Rechtspersonen met een wettelijke of publieke taak
Rechtspersonen met een wettelijke taak (RWT) of met een publieke taak (RPT) kunnen verplicht of vrijwillig deelnemen aan schatkistbankieren. Er zijn ook RWT’s en RPT’s die niet in aanmerking komen voor schatkistbankieren. Welke instellingen verplicht of vrijwillig in aanmerking komen is vastgelegd in artikel 5.2 en 5.4 van de Comptabiliteitswet 2016.
RWT’s
RWT’s zijn in beginsel verplicht om deel te nemen aan schatkistbankieren.
Er zijn categorieën RWT’s die in principe niet in aanmerking komen voor deelname aan schatkistbankieren. Dit zijn instellingen die een grotendeels private taak hebben of die als taak hebben het inlenen en uitzetten van financiële middelen/geld aan derden. Er kan een uitzondering worden gemaakt voor rechtspersonen uit de bovenstaande twee categorieën indien de publieke taak van die rechtspersoon naar het oordeel van de Minister van Financiën een risicoarm beheer van de publieke liquide middelen verlangt.
Er zijn ook RWT’s die zijn uitgezonderd van verplichte deelname aan SKB maar wel in aanmerking kunnen komen voor vrijwillig schatkistbankieren. Dit zijn bijvoorbeeld:
- RWT’s met een beperkte wettelijke taak.
- RWT’s die over relatief weinig publieke middelen beschikken (publieke inkomsten minder dan € 15 miljoen per jaar of liquide middelen of beleggingen minder dan € 1 miljoen).
- RWT’s op specifieke gedefinieerde beleidsterreinen (o.a. onderwijsinstellingen, musea en justitiële jeugdinrichtingen).
RPT’s
RPT’s voeren een publieke taak uit die niet wettelijk is vastgelegd. Een publieke taak is een taak die een maatschappelijke of politieke relevantie kent en waarbij de overheid betrokken is bij het beleidsterrein waartoe de taak gerekend kan worden. Daarmee is een publieke taak te onderscheiden van een private taak.
In principe komen RPT’s niet in aanmerking voor schatkistbankieren, tenzij de publieke taak als zodanig relevant wordt beschouwd dat een risico-arm beheer van de middelen als noodzakelijk wordt geacht. Het ministerie van Financiën zal hierbij per aanvraag een afweging maken.
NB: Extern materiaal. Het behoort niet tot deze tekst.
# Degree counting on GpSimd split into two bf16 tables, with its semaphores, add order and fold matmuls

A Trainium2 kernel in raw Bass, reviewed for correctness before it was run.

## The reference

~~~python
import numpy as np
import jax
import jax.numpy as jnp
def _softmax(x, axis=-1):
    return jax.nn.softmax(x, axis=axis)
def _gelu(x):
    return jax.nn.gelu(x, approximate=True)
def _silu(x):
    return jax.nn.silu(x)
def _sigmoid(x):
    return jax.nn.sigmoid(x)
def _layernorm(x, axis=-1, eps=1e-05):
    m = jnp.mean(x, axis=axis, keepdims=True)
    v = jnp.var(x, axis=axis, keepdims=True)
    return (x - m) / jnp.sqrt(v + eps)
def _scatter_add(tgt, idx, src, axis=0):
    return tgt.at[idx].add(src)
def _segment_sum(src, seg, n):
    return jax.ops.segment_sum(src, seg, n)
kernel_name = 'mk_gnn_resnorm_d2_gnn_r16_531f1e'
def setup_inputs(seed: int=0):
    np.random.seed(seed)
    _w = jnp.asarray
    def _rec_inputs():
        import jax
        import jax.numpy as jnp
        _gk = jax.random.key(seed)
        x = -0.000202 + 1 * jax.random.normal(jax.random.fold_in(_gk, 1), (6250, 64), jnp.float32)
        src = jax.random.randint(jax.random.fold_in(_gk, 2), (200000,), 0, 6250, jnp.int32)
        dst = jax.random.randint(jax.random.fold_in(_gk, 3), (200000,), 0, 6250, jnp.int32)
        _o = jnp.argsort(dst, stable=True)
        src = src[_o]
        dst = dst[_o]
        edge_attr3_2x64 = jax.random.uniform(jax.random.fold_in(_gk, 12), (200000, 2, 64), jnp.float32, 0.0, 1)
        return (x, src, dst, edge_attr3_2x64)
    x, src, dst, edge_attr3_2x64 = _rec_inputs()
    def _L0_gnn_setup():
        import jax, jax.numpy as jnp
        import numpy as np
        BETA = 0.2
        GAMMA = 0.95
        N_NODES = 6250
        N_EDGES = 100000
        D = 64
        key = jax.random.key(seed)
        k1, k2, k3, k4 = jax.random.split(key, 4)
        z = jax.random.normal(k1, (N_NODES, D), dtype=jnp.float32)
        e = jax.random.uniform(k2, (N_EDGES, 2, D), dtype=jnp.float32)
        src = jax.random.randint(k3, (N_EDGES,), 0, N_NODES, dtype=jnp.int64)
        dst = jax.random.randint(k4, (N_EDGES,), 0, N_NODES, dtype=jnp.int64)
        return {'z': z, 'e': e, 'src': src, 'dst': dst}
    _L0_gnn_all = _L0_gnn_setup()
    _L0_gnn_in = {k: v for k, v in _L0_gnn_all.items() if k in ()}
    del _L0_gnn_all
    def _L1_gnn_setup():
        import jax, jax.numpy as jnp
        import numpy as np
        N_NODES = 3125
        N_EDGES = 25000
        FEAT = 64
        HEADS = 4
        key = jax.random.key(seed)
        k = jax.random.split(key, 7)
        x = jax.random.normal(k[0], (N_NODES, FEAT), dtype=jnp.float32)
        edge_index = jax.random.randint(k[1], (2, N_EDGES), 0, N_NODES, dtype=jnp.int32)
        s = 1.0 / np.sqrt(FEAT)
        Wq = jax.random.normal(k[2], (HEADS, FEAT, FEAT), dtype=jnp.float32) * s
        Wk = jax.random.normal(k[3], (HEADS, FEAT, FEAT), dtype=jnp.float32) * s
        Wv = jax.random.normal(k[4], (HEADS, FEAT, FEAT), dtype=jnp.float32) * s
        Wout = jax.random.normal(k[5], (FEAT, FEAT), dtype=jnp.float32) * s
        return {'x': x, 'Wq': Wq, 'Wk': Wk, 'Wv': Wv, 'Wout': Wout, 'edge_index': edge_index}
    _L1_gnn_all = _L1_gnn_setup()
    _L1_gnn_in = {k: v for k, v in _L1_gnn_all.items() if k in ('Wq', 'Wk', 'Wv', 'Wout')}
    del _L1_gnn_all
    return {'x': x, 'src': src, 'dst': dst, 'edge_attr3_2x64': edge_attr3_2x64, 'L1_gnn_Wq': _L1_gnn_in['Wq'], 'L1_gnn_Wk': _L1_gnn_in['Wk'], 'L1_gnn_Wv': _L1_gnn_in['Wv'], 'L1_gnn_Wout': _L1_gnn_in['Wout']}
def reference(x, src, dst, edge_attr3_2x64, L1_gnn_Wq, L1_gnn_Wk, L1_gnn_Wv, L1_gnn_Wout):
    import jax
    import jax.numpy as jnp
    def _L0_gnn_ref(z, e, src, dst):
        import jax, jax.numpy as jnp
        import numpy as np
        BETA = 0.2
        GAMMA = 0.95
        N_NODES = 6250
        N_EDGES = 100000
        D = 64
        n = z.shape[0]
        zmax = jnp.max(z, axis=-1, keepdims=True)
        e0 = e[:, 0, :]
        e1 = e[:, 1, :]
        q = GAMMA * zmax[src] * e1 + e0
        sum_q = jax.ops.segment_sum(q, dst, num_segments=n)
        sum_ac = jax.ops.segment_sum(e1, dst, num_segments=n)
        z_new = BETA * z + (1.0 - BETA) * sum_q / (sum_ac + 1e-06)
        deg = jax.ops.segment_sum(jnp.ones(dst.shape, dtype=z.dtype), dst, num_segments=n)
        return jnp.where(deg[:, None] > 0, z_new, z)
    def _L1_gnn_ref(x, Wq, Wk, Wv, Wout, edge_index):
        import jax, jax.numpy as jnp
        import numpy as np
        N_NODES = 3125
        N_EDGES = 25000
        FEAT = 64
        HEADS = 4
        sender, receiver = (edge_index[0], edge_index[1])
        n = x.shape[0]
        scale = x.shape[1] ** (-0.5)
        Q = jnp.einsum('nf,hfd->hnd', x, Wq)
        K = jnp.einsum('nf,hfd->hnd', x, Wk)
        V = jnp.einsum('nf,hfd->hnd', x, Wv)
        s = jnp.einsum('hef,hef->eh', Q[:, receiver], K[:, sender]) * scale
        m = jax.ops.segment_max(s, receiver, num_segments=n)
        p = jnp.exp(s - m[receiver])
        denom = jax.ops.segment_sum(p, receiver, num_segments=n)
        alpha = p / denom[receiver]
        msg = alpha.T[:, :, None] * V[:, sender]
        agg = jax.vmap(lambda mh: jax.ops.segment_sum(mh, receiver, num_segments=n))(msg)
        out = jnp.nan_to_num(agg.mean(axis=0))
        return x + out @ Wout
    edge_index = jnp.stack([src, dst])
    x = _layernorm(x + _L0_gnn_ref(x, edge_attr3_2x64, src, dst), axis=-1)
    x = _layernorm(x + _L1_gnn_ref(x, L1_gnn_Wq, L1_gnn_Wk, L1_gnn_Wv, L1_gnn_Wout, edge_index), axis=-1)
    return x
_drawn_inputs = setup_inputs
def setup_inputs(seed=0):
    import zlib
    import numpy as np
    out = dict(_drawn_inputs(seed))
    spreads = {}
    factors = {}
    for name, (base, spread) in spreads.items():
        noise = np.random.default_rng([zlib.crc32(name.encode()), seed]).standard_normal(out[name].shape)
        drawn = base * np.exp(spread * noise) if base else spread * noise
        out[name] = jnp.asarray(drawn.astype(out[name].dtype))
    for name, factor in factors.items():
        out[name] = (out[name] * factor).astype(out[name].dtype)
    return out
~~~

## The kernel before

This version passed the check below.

Regels beperking risico liquide middelenbeheer RWT’s
De RWT's die onder de categoriale uitzonderingen vallen en niet op vrijwillige basis deelnemen aan het geïntegreerd middelenbeheer, moeten voldoen aan de regels ter beperking van de risico's van het liquide middelenbeheer en het verbod op oneigenlijk kasbeheer.Bij ministeriële regeling van de minister van Financiën worden de RWT's en RPT's aangewezen waarop de voorschriften omtrent het middelenbeheer van toepassing zijn. Daarbij worden twee lijsten met RWT's opgesteld. De eerste lijst RWT's (lijst A) heeft betrekking op de RWT's die deelnemen aan het geïntegreerd middelenbeheer. De tweede lijst RWT's (lijst B) heeft betrekking op de RWT's waarvoor, naast het verbod op oneigenlijk kasbeheer, de regels ter beperking van de risico's van liquidemiddelenbeheer gelden. Beide lijsten worden door de minister van Financiën in overeenstemming met de betrokken ministers opgesteld.
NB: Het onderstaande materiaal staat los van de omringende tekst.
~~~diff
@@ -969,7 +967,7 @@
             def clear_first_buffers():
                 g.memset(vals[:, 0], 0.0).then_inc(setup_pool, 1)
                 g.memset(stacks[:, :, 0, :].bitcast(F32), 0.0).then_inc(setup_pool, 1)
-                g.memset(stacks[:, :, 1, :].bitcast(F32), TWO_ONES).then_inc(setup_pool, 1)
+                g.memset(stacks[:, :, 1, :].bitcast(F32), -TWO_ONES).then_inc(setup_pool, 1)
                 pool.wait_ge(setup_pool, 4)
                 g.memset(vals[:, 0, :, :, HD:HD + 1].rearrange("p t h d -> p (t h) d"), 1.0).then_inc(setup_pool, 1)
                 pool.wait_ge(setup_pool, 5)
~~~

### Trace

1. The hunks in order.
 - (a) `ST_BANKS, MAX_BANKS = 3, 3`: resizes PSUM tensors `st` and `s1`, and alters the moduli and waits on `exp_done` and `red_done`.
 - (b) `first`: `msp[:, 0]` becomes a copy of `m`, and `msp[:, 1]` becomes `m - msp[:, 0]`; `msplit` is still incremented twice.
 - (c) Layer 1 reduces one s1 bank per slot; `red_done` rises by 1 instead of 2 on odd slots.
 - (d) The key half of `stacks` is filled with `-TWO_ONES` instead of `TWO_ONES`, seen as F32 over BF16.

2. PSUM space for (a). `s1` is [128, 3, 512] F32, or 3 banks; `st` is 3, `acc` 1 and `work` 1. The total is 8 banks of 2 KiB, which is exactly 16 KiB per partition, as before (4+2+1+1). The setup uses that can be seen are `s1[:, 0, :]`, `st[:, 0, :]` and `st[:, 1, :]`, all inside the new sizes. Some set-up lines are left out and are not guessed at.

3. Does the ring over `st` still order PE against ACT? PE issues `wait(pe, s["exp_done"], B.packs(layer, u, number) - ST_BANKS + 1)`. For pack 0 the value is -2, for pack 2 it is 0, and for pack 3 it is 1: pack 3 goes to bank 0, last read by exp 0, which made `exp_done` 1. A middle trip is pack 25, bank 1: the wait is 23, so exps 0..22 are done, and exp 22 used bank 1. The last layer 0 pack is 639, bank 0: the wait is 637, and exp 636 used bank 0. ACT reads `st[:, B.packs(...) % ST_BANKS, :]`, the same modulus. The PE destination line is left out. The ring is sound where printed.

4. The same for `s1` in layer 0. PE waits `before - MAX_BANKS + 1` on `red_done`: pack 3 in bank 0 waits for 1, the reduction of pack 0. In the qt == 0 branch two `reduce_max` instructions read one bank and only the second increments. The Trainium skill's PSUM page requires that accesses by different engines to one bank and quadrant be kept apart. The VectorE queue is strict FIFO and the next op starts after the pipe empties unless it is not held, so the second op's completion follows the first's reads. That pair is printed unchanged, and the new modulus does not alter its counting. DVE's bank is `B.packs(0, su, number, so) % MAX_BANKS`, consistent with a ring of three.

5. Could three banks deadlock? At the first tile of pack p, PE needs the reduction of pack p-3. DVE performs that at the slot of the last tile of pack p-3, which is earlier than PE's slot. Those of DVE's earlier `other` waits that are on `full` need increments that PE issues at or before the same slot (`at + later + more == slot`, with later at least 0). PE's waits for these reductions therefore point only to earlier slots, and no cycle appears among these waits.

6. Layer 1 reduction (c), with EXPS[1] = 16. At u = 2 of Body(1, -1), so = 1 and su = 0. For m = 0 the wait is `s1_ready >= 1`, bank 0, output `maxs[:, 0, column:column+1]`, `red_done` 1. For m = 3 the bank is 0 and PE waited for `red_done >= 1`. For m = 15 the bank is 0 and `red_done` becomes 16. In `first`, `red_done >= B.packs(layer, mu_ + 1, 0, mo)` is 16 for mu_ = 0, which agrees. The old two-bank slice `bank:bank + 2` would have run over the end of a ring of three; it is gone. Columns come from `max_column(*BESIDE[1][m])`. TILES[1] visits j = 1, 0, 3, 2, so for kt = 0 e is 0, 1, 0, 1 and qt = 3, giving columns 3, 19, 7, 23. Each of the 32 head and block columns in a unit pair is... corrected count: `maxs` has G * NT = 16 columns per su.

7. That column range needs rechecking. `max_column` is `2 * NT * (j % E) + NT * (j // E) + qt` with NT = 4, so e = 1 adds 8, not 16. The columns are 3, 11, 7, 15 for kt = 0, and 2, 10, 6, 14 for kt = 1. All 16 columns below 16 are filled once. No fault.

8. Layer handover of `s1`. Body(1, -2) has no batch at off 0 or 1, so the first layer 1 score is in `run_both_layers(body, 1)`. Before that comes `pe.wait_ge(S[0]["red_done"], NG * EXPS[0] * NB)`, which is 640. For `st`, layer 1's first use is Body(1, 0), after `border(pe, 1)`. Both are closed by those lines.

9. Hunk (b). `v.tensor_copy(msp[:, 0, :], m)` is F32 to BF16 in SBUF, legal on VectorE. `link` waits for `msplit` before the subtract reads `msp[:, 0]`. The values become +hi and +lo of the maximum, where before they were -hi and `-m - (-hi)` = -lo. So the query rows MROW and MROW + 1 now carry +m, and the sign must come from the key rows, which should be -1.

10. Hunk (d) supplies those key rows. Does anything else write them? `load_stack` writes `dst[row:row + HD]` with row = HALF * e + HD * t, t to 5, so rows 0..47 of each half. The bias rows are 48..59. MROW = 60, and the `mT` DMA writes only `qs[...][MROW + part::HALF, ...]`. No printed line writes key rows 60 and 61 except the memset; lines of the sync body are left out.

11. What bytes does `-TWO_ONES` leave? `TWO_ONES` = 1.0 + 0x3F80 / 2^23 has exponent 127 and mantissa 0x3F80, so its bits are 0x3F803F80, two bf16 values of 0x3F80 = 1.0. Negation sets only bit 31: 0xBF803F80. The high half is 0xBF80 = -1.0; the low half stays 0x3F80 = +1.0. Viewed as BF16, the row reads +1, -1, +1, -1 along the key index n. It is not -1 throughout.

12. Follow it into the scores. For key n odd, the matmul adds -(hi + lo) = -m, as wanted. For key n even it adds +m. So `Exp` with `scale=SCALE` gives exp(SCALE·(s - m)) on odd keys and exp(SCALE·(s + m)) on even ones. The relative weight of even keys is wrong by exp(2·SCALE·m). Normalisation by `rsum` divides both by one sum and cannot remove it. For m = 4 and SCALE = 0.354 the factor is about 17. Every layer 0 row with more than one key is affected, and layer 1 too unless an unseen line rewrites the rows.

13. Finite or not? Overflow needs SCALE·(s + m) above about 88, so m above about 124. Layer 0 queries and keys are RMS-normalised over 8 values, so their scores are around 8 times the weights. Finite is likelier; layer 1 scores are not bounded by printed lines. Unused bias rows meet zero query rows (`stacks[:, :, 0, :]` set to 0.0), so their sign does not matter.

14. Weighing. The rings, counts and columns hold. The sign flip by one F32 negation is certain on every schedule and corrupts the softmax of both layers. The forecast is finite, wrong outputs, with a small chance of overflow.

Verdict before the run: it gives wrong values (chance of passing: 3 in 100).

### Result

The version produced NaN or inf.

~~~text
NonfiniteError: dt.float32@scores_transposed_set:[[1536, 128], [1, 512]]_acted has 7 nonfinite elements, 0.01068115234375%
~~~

Bij deelname aan het schatkistbankieren dient de deelnemende RWT of RPT al haar publieke middelen bij het ministerie van Financiën aan te houden. Er mogen dus geen publieke middelen meer bij banken worden aangehouden. In het geval een instelling bij de start van de deelname aan het schatkistbankieren beschikt over een effectenportefeuille zal deze moeten worden afgebouwd.
Richtijn afbouwen beleggingen
Een deelname aan schatkistbankieren kan voor vrijwillige en verplichte RWT's en RPT's gevolgen hebben voor de rendementen uit beleggingen. Deelname aan schatkistbankieren betekent in beginsel dat alle middelen en beleggingen bij de schatkist worden aangehouden op rekening-courant of in deposito's.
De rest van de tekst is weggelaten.